Friday, March 4, 2011

Meet Our Endangered Lizard!

From KQRE:

ALBUQUERQUE, N.M. (AP) - The U.S. Fish and Wildlife Service is proposing endangered species listing for a small lizard found only in southeastern New Mexico and West Texas.

The dunes sagebrush lizard is in danger of extinction throughout its entire range and faces significant threats due to oil and gas activities and herbicides, the agency said.

The light brown lizard, less than 3 inches long, lives in a small area of shinnery oak dunes in northeastern Chaves County, Roosevelt County, eastern Eddy and southern Lea counties in New Mexico and in a narrow band of the dunes in Gaines, Ward, Winkler and Andrews counties in Texas.

Yes, these are oaks.  This is how tall they get.
 The lizard has been affected by habitat loss and fragmentation from oil and gas development due to the removal of shinnery oak and the building of roads and pads, pipelines and power lines, Fish and Wildlife officials said.

The executive director of WildEarth Guardians in Santa Fe, John Horning, said he's cautiously optimistic about the Monday decision. He noted Fish and Wildlife officials propose to list the lizard under the Endangered Species Act, rather than saying a listing is warranted but precluded at this time, as it has done for other species.

The Endangered Species Act makes it illegal to kill or harm a listed species. It requires federal agencies to minimize the impact of their activities on listed species and directs Fish and Wildlife to develop and carry out recovery efforts for those species.

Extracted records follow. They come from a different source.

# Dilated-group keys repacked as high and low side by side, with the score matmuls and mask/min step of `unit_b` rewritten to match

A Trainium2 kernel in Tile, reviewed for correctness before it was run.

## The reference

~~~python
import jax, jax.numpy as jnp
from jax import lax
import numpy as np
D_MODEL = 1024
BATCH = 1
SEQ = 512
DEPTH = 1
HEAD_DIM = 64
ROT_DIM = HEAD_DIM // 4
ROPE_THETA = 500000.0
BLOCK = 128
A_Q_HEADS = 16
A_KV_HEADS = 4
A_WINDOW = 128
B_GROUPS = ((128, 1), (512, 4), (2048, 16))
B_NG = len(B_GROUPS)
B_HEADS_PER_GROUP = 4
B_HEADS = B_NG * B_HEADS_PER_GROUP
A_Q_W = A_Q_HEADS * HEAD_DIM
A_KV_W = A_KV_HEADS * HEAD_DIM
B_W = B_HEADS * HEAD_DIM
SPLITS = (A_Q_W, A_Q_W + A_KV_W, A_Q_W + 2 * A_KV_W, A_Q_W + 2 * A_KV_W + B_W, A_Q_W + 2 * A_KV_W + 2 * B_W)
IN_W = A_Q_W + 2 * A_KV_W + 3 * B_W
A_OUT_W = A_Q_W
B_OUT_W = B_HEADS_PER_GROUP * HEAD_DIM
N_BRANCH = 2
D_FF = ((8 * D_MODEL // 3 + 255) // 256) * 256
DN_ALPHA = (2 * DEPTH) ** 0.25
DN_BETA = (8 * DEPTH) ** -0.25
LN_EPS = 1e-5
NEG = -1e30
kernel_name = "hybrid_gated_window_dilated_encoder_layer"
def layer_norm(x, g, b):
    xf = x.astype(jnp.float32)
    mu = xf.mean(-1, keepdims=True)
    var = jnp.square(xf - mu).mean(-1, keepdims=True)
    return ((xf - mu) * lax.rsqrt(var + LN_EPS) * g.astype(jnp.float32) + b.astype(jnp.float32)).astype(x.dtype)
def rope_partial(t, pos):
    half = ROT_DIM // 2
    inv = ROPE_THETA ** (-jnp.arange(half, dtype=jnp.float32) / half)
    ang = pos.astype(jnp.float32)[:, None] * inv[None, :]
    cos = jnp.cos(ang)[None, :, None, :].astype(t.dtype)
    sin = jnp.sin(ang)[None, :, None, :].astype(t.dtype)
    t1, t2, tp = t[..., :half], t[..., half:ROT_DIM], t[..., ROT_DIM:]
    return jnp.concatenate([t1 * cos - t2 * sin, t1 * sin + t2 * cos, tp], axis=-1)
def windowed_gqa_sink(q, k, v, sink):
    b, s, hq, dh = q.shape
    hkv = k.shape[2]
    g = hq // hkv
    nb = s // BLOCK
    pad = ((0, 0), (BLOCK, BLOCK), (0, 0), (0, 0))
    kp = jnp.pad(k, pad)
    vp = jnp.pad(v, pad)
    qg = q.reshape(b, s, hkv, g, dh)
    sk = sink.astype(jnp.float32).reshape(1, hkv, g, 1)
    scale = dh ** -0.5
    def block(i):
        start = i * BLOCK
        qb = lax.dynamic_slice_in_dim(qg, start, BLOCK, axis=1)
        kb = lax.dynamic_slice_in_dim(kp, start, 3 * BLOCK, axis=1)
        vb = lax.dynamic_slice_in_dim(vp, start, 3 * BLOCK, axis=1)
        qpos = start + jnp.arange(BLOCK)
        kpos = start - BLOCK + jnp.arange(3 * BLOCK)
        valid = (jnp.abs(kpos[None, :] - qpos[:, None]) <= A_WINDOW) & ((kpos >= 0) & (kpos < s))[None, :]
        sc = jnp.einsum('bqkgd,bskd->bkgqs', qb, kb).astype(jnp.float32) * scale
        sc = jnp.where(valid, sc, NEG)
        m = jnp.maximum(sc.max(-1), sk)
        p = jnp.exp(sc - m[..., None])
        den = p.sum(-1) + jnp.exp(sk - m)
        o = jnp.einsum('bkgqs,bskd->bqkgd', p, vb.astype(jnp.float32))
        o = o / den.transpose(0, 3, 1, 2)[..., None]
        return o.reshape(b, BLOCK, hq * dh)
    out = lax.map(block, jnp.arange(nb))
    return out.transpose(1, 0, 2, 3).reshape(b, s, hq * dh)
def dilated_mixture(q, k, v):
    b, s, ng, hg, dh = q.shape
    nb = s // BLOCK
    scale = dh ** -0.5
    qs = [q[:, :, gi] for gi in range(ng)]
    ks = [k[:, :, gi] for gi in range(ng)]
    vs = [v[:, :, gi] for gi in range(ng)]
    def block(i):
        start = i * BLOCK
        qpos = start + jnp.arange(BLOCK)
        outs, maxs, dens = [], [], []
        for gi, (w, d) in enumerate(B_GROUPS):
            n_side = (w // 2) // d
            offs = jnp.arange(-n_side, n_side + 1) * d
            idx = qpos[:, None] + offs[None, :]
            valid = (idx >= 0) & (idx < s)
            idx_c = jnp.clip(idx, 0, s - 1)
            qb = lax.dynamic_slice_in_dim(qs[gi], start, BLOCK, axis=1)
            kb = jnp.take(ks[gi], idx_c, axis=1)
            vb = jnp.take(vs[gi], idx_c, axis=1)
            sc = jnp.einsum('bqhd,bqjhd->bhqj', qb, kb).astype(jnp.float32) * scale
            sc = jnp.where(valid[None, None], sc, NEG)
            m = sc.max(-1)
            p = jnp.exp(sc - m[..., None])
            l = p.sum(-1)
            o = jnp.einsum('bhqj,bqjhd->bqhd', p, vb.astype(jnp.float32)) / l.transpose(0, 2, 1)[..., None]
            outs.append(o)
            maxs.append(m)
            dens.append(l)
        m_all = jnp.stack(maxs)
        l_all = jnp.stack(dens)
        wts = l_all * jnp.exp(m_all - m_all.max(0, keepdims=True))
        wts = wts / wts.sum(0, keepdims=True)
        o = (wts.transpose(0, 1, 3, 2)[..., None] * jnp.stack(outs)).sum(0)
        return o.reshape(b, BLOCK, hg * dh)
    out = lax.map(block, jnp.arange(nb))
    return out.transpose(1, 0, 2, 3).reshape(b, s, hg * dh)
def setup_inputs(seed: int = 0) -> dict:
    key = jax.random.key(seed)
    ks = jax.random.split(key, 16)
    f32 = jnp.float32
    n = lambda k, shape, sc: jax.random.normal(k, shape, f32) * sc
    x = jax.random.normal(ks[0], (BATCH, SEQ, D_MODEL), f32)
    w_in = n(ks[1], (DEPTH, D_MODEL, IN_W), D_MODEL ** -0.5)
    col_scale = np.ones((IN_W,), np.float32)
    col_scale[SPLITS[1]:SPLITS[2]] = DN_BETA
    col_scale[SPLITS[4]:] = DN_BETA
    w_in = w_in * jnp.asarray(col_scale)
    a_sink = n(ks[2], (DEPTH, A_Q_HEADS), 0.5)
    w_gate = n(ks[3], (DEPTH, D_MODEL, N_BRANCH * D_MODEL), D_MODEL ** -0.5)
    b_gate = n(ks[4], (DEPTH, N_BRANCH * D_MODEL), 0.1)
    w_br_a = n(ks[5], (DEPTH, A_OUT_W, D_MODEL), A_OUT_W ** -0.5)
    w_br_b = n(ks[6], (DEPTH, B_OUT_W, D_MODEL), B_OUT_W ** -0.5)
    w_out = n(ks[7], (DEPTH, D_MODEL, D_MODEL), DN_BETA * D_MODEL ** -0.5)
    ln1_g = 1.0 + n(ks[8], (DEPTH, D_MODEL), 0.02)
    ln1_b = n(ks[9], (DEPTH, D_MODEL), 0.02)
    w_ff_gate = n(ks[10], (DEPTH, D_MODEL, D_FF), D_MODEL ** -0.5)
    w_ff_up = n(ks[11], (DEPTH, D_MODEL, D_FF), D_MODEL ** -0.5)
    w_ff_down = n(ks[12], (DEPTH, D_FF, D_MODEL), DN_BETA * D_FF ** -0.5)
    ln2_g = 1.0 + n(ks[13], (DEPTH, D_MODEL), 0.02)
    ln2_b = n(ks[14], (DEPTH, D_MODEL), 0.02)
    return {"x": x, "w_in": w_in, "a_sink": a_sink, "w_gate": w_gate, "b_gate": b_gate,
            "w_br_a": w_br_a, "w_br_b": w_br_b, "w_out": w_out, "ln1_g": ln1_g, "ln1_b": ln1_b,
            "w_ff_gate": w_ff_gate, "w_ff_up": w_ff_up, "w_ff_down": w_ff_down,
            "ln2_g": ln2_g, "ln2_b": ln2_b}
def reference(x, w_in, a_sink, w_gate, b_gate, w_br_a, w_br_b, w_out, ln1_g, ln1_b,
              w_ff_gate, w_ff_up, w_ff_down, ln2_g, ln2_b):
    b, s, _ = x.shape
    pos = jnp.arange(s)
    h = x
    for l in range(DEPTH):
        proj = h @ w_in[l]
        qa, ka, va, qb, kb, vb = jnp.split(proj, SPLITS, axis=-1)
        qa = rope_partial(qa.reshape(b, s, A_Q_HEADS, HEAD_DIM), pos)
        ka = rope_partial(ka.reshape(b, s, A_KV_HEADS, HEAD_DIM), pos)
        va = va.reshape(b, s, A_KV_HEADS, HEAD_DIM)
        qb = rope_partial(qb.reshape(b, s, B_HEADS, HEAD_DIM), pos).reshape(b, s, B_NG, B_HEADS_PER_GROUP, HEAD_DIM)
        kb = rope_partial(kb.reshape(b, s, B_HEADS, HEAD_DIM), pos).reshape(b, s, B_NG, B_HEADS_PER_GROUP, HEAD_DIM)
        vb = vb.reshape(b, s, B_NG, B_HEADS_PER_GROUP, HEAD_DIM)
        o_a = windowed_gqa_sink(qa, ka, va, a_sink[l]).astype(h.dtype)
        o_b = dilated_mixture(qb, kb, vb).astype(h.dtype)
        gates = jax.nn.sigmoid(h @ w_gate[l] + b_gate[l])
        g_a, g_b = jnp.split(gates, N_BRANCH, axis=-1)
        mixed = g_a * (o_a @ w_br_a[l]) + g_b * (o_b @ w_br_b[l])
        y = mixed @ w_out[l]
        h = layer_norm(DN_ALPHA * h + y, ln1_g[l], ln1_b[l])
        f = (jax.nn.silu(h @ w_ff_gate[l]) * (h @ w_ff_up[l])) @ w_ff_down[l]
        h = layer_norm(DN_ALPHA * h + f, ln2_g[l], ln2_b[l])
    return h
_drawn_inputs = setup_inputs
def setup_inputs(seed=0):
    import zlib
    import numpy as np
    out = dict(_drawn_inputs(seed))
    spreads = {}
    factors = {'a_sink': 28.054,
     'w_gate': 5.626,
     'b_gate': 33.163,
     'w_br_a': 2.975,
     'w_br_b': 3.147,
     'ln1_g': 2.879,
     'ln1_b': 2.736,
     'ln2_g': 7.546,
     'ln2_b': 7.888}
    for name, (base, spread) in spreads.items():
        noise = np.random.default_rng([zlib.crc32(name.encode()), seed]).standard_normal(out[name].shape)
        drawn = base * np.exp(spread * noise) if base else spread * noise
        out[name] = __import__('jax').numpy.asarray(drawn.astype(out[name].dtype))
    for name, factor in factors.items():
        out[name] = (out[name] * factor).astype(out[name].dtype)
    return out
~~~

In just the last two days, the agency said the Sonoran desert tortoise in the Southwest and the wolverine found in several western states warranted protection under the Endangered Species Act but won't be listed because of higher priorities - other species considered to be in greater danger.

Horning said he hoped the lizard could be listed in about six months. The final decision will be made by the Interior Department secretary.

"This is getting closer to the day the species will be afforded the protection the agency itself has said it has needed for a decade now," Horning said.

Fish and Wildlife will take comments on the listing through Feb. 14.

Steve Henke, president of the New Mexico Oil and Gas Association, said his organization was disappointed by the listing decision but not surprised.

"Anytime you're dealing with an endangered species on existing oil and gas leases, it creates additional challenges," Henke said.

The federal agency placed the lizard on the candidate list for endangered species protection in October 2001.

WildEarth Guardians said scientists warned 13 years ago it may be too late to save the lizard from extinction.

Horning said the species has declined since then and "faces an urgent situation."